__What the exercise asks__.
Write each entry out again, exactly as it is written.

__Collection entries__.
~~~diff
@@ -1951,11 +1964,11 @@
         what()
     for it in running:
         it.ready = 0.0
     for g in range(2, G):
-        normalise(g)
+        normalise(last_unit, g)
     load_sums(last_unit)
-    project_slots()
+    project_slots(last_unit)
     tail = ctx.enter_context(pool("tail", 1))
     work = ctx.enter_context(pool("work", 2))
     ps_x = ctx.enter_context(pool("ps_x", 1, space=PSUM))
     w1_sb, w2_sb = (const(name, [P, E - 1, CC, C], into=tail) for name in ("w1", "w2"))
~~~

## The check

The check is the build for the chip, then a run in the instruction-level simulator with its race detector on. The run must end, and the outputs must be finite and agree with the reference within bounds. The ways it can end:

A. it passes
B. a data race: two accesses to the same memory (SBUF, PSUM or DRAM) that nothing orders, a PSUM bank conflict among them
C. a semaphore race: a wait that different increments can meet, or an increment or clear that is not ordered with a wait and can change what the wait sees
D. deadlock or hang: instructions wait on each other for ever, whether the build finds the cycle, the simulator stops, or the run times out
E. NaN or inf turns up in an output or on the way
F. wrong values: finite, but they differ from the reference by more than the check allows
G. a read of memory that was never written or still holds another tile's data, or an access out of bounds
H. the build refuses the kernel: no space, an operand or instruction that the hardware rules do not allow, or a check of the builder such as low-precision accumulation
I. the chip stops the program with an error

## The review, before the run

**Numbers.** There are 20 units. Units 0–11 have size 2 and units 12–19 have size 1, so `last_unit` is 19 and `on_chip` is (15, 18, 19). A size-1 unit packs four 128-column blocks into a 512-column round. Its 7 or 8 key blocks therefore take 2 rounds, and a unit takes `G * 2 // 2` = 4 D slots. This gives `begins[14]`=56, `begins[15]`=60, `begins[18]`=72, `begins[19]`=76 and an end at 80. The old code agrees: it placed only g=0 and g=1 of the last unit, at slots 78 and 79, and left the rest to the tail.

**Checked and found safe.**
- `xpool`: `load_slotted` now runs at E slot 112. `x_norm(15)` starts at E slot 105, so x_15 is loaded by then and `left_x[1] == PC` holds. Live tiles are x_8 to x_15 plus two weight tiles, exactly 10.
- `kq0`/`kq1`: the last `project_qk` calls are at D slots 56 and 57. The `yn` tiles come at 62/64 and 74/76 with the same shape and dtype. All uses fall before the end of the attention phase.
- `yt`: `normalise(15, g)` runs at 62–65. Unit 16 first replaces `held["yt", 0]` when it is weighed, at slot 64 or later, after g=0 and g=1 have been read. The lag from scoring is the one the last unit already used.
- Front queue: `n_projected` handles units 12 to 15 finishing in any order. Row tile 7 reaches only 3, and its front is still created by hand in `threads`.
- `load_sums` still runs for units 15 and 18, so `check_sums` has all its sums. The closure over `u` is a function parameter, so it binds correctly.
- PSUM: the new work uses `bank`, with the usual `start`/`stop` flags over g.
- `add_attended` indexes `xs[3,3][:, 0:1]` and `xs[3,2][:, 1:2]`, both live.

__Answer box__.
~~~diff
@@ -1951,11 +1964,11 @@
         what()
     for it in running:
         it.ready = 0.0
     for g in range(2, G):
-        normalise(g)
+        normalise(last_unit, g)
     load_sums(last_unit)
-    project_slots()
+    project_slots(last_unit)
     tail = ctx.enter_context(pool("tail", 1))
     work = ctx.enter_context(pool("work", 2))
     ps_x = ctx.enter_context(pool("ps_x", 1, space=PSUM))
     w1_sb, w2_sb = (const(name, [P, E - 1, CC, C], into=tail) for name in ("w1", "w2"))
~~~

## The check

The check is the build for the chip, then a run in the instruction-level simulator with its race detector on. The run must end, and the outputs must be finite and agree with the reference within bounds. The ways it can end:

A. it passes
B. a data race: two accesses to the same memory (SBUF, PSUM or DRAM) that nothing orders, a PSUM bank conflict among them
C. a semaphore race: a wait that different increments can meet, or an increment or clear that is not ordered with a wait and can change what the wait sees
D. deadlock or hang: instructions wait on each other for ever, whether the build finds the cycle, the simulator stops, or the run times out
E. NaN or inf turns up in an output or on the way
F. wrong values: finite, but they differ from the reference by more than the check allows
G. a read of memory that was never written or still holds another tile's data, or an access out of bounds
H. the build refuses the kernel: no space, an operand or instruction that the hardware rules do not allow, or a check of the builder such as low-precision accumulation
I. the chip stops the program with an error

## The review, before the run

**Numbers.** There are 20 units. Units 0–11 have size 2 and units 12–19 have size 1, so `last_unit` is 19 and `on_chip` is (15, 18, 19). A size-1 unit packs four 128-column blocks into a 512-column round. Its 7 or 8 key blocks therefore take 2 rounds, and a unit takes `G * 2 // 2` = 4 D slots. This gives `begins[14]`=56, `begins[15]`=60, `begins[18]`=72, `begins[19]`=76 and an end at 80. The old code agrees: it placed only g=0 and g=1 of the last unit, at slots 78 and 79, and left the rest to the tail.

**Checked and found safe.**
- `xpool`: `load_slotted` now runs at E slot 112. `x_norm(15)` starts at E slot 105, so x_15 is loaded by then and `left_x[1] == PC` holds. Live tiles are x_8 to x_15 plus two weight tiles, exactly 10.
- `kq0`/`kq1`: the last `project_qk` calls are at D slots 56 and 57. The `yn` tiles come at 62/64 and 74/76 with the same shape and dtype. All uses fall before the end of the attention phase.
- `yt`: `normalise(15, g)` runs at 62–65. Unit 16 first replaces `held["yt", 0]` when it is weighed, at slot 64 or later, after g=0 and g=1 have been read. The lag from scoring is the one the last unit already used.
- Front queue: `n_projected` handles units 12 to 15 finishing in any order. Row tile 7 reaches only 3, and its front is still created by hand in `threads`.
- `load_sums` still runs for units 15 and 18, so `check_sums` has all its sums. The closure over `u` is a function parameter, so it binds correctly.
- PSUM: the new work uses `bank`, with the usual `start`/`stop` flags over g.
- `add_attended` indexes `xs[3,3][:, 0:1]` and `xs[3,2][:, 1:2]`, both live.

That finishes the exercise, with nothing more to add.